____ Dataset excerpts
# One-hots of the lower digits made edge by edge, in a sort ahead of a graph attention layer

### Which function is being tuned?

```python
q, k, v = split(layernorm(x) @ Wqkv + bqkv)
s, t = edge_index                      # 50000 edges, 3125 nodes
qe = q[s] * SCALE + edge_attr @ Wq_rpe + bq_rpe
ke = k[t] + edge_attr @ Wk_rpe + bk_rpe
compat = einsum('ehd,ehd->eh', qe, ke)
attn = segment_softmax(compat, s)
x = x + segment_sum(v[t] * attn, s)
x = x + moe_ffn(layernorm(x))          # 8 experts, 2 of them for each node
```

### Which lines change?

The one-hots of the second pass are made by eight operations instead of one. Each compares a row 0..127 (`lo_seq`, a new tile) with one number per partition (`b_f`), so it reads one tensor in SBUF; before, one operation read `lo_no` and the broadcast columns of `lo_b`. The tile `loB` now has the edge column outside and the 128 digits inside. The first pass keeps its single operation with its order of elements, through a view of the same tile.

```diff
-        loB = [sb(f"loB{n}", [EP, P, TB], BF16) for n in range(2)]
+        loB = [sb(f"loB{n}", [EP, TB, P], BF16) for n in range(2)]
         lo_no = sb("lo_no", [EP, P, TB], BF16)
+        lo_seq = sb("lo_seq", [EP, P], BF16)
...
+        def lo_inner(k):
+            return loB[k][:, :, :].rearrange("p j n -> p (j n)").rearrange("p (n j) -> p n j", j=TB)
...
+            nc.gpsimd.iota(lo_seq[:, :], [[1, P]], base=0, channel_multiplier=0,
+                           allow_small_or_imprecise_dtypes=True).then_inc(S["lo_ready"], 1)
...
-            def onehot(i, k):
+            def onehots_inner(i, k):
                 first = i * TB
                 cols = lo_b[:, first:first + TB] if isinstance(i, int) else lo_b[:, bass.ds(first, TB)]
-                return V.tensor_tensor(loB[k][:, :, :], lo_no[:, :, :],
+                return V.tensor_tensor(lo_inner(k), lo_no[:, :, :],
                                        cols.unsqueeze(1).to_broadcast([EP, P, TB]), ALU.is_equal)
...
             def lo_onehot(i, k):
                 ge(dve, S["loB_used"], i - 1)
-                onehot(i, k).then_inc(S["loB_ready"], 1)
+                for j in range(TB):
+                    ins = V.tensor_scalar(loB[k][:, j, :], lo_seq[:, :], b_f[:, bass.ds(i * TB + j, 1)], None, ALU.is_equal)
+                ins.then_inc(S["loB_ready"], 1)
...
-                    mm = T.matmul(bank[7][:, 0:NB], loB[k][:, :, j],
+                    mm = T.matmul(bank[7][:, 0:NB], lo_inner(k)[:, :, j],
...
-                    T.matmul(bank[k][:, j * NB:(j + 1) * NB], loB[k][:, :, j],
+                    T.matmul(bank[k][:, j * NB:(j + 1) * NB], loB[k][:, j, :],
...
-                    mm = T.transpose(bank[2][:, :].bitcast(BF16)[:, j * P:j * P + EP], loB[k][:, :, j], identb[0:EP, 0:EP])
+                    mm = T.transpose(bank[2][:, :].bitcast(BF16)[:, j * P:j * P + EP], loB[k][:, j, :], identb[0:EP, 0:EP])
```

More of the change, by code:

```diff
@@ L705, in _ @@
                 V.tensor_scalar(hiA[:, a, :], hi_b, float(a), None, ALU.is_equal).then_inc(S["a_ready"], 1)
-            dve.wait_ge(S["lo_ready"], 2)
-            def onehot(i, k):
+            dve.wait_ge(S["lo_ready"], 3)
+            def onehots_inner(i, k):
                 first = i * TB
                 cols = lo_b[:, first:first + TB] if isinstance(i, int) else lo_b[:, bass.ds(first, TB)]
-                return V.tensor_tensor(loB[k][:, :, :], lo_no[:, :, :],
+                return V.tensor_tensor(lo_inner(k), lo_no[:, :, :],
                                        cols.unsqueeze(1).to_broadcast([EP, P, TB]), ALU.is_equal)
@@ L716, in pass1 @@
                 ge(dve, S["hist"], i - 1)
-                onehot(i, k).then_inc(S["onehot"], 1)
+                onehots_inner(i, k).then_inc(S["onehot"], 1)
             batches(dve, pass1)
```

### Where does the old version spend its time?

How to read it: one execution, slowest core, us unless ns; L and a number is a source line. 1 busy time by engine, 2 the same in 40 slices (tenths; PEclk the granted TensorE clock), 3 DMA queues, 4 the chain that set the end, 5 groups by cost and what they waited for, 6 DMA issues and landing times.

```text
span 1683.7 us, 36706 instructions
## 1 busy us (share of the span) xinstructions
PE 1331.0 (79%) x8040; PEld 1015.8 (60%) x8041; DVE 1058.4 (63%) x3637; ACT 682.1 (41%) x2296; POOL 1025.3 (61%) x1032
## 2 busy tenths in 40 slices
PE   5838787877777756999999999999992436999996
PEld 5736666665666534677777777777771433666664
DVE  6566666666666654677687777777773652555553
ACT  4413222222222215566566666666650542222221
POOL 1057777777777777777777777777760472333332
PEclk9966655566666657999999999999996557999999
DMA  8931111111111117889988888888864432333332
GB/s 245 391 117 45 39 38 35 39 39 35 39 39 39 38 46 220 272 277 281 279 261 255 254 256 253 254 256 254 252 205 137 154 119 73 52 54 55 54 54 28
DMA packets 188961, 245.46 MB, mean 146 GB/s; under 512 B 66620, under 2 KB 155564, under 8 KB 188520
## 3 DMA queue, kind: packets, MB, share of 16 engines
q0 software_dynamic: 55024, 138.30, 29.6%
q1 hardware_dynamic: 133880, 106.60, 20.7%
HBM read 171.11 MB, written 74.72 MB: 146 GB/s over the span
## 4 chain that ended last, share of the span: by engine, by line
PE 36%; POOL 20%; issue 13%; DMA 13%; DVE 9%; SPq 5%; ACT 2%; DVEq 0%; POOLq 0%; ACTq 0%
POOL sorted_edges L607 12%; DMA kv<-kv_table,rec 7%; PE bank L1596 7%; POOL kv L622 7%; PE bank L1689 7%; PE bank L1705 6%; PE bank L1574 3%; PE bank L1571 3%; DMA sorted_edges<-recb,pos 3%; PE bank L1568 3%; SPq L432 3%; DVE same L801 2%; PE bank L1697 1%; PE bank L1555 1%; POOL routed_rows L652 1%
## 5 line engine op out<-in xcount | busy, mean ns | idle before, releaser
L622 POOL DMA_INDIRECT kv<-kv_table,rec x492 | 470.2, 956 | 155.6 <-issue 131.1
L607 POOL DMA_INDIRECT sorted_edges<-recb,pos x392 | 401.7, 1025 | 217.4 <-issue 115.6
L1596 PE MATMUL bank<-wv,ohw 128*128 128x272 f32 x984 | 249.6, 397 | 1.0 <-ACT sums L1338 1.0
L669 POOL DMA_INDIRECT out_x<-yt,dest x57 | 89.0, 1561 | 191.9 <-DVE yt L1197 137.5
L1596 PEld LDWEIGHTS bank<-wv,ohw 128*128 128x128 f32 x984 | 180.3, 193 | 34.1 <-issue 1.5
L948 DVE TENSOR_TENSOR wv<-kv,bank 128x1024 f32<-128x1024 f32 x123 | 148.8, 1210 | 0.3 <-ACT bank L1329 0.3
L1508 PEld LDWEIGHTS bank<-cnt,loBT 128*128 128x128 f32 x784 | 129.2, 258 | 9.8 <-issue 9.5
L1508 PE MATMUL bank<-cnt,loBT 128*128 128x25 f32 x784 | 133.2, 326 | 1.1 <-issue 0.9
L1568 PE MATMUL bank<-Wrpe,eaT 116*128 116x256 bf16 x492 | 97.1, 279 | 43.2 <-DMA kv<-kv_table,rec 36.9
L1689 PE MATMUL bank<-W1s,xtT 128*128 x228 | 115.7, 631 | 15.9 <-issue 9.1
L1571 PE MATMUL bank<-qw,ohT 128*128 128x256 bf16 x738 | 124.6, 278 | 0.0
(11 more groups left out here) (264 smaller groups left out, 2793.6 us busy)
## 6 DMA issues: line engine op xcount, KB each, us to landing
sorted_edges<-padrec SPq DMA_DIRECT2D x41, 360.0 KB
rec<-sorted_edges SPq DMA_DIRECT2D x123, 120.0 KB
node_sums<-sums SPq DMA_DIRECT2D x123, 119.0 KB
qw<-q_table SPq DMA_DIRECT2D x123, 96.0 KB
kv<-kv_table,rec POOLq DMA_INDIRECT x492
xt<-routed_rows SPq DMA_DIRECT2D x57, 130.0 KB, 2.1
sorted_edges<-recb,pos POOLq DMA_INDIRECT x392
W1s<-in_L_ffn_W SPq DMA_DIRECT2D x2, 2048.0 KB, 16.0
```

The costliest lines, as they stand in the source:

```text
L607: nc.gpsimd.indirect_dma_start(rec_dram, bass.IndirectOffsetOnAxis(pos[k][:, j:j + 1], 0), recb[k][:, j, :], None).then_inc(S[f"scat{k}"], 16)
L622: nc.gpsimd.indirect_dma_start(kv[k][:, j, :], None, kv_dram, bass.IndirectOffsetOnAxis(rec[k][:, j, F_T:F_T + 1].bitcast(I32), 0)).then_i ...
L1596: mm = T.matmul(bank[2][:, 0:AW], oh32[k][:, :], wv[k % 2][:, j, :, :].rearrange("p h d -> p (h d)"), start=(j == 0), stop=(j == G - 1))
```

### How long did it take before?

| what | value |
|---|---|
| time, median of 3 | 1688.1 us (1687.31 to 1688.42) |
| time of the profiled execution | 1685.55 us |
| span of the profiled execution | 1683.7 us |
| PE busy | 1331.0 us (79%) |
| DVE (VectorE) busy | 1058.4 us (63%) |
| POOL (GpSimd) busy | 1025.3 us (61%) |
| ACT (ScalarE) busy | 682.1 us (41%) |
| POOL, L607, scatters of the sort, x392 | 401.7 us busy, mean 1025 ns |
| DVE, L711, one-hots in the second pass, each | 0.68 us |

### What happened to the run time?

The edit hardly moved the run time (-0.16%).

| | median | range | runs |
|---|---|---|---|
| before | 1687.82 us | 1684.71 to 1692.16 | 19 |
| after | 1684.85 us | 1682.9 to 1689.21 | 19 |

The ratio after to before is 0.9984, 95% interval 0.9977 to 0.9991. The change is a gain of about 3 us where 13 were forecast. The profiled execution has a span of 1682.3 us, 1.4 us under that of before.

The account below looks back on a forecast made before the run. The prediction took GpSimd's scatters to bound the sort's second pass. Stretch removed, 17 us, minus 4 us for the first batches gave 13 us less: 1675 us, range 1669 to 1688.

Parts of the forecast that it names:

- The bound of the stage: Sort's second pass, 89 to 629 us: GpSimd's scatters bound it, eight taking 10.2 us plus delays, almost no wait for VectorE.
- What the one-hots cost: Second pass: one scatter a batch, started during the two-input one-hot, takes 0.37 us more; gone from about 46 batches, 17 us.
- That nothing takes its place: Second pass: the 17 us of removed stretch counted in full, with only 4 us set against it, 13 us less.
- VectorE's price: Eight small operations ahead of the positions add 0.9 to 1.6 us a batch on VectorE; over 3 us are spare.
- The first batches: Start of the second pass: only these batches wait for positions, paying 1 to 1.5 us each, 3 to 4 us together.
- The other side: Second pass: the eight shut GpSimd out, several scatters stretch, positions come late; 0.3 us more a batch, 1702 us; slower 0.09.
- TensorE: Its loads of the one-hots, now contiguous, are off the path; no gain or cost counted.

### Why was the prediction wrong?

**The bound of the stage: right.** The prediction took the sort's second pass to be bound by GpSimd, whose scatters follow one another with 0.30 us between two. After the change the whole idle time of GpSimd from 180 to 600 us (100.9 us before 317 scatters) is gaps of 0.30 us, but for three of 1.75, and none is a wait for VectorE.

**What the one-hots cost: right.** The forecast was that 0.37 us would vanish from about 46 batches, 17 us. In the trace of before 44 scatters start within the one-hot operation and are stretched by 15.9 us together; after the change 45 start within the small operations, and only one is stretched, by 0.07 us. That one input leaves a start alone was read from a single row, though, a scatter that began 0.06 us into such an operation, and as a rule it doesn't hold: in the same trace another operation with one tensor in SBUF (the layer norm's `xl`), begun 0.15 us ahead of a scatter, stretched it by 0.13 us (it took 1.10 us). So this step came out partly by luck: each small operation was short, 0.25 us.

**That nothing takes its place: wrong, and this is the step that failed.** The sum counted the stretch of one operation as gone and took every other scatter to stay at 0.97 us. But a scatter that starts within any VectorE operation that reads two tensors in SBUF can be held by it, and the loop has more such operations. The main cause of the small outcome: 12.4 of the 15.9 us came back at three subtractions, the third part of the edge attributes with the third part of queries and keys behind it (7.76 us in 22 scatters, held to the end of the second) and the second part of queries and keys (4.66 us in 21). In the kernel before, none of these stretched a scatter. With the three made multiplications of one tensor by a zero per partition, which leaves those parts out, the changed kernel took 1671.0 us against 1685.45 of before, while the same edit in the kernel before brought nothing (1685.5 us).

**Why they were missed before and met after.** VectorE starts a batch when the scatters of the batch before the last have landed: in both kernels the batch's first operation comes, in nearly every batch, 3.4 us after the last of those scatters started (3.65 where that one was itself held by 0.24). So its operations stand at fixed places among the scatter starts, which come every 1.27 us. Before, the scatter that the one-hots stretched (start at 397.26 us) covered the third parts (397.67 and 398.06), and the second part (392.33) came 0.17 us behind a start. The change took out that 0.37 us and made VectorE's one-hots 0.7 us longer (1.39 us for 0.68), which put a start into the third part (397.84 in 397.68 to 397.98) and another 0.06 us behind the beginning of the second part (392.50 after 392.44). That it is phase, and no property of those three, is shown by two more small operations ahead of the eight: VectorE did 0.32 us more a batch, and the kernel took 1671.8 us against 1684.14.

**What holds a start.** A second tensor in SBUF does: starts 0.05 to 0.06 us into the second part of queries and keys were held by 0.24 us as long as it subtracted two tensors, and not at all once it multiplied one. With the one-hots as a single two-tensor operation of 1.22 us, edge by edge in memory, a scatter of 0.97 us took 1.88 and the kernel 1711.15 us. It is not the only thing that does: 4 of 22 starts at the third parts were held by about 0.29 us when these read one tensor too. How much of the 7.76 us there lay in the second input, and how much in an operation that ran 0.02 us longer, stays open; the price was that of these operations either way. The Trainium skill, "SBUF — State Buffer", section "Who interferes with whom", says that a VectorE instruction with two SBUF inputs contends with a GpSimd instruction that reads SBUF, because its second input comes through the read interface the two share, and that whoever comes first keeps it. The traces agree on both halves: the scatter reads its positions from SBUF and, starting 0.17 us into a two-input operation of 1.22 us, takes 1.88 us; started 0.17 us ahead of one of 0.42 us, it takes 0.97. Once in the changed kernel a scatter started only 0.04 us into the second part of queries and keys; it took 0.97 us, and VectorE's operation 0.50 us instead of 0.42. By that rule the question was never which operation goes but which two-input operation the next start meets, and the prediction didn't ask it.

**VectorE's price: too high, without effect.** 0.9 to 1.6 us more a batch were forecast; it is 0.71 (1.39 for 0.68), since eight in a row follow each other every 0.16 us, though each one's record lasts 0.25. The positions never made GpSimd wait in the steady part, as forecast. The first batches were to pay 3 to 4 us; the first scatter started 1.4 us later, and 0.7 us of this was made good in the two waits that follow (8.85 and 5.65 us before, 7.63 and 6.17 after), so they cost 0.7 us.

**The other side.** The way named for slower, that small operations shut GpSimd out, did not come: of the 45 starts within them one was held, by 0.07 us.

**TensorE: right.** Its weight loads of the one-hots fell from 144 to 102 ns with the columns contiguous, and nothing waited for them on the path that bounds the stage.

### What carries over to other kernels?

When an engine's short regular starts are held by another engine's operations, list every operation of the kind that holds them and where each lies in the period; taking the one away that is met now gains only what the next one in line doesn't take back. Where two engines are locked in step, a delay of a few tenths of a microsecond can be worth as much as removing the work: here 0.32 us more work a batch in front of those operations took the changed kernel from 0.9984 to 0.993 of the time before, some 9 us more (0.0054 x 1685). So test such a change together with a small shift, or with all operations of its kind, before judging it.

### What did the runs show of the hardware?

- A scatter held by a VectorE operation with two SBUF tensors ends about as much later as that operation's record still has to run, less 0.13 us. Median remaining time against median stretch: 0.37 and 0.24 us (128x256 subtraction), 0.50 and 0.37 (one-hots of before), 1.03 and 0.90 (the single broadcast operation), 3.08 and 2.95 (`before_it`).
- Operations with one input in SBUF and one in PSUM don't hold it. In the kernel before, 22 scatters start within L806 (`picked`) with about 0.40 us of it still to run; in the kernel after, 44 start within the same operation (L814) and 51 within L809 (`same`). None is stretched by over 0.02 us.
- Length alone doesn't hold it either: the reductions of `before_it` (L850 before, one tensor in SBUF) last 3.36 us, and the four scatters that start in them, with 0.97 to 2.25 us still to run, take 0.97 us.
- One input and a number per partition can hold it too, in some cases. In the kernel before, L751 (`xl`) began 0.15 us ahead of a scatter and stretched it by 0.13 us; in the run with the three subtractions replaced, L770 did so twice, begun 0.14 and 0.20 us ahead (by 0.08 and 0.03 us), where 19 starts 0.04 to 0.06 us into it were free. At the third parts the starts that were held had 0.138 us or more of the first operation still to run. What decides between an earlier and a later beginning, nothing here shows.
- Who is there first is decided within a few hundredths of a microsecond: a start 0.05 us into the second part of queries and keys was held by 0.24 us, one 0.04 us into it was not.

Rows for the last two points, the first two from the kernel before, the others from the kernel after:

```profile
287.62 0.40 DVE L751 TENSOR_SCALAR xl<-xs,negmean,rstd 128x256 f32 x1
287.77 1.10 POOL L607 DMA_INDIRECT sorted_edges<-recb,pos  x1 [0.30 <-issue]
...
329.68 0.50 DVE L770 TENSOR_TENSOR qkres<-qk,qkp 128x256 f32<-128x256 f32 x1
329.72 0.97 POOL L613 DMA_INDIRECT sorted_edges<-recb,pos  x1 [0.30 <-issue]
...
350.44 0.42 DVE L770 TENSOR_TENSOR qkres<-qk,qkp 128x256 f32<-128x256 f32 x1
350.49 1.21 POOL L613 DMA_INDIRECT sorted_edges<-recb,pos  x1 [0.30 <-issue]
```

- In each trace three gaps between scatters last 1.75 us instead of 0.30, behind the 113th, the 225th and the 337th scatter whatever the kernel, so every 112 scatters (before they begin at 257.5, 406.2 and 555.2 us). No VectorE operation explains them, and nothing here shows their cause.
________
____ Dataset excerpts
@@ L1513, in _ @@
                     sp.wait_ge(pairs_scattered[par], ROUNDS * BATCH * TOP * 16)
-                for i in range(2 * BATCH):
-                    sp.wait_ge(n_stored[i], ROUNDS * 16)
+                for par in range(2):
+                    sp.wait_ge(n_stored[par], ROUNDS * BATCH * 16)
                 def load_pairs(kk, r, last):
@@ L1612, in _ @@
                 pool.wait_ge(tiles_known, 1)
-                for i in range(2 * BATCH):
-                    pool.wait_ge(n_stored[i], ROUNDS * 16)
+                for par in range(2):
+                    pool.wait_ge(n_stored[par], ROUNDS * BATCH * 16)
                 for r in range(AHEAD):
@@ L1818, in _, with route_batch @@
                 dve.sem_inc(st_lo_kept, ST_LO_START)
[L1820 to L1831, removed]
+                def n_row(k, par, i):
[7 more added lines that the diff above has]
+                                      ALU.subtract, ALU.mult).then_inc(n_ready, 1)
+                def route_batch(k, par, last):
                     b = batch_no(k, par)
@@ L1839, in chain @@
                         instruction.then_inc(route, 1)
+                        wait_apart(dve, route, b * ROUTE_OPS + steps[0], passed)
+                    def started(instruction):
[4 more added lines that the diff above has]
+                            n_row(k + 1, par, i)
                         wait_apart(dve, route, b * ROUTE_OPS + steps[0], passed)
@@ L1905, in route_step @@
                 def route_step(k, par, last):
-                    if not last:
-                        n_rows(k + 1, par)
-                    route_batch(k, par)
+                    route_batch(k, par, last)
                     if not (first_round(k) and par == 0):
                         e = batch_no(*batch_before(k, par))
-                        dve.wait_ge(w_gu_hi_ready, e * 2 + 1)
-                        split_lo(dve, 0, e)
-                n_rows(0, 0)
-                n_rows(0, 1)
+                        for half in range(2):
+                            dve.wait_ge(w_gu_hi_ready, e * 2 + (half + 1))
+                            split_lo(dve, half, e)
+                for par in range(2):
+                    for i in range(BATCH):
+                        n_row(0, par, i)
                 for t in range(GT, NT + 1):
________
What you have to do: Reproduce, word for word and in full, only the lines above that start at the line with "b = batch_no(k, par)" and run through the line with "for t in range(GT, NT", both ends included.

Task answer:
                     b = batch_no(k, par)
@@ L1839, in chain @@
                         instruction.then_inc(route, 1)
+                        wait_apart(dve, route, b * ROUTE_OPS + steps[0], passed)
+                    def started(instruction):
[4 more added lines that the diff above has]
+                            n_row(k + 1, par, i)
                         wait_apart(dve, route, b * ROUTE_OPS + steps[0], passed)
@@ L1905, in route_step @@
                 def route_step(k, par, last):
-                    if not last:
-                        n_rows(k + 1, par)
-                    route_batch(k, par)
+                    route_batch(k, par, last)
                     if not (first_round(k) and par == 0):
                         e = batch_no(*batch_before(k, par))
-                        dve.wait_ge(w_gu_hi_ready, e * 2 + 1)
-                        split_lo(dve, 0, e)
-                n_rows(0, 0)
-                n_rows(0, 1)
+                        for half in range(2):
+                            dve.wait_ge(w_gu_hi_ready, e * 2 + (half + 1))
+                            split_lo(dve, half, e)
+                for par in range(2):
+                    for i in range(BATCH):
+                        n_row(0, par, i)
                 for t in range(GT, NT + 1):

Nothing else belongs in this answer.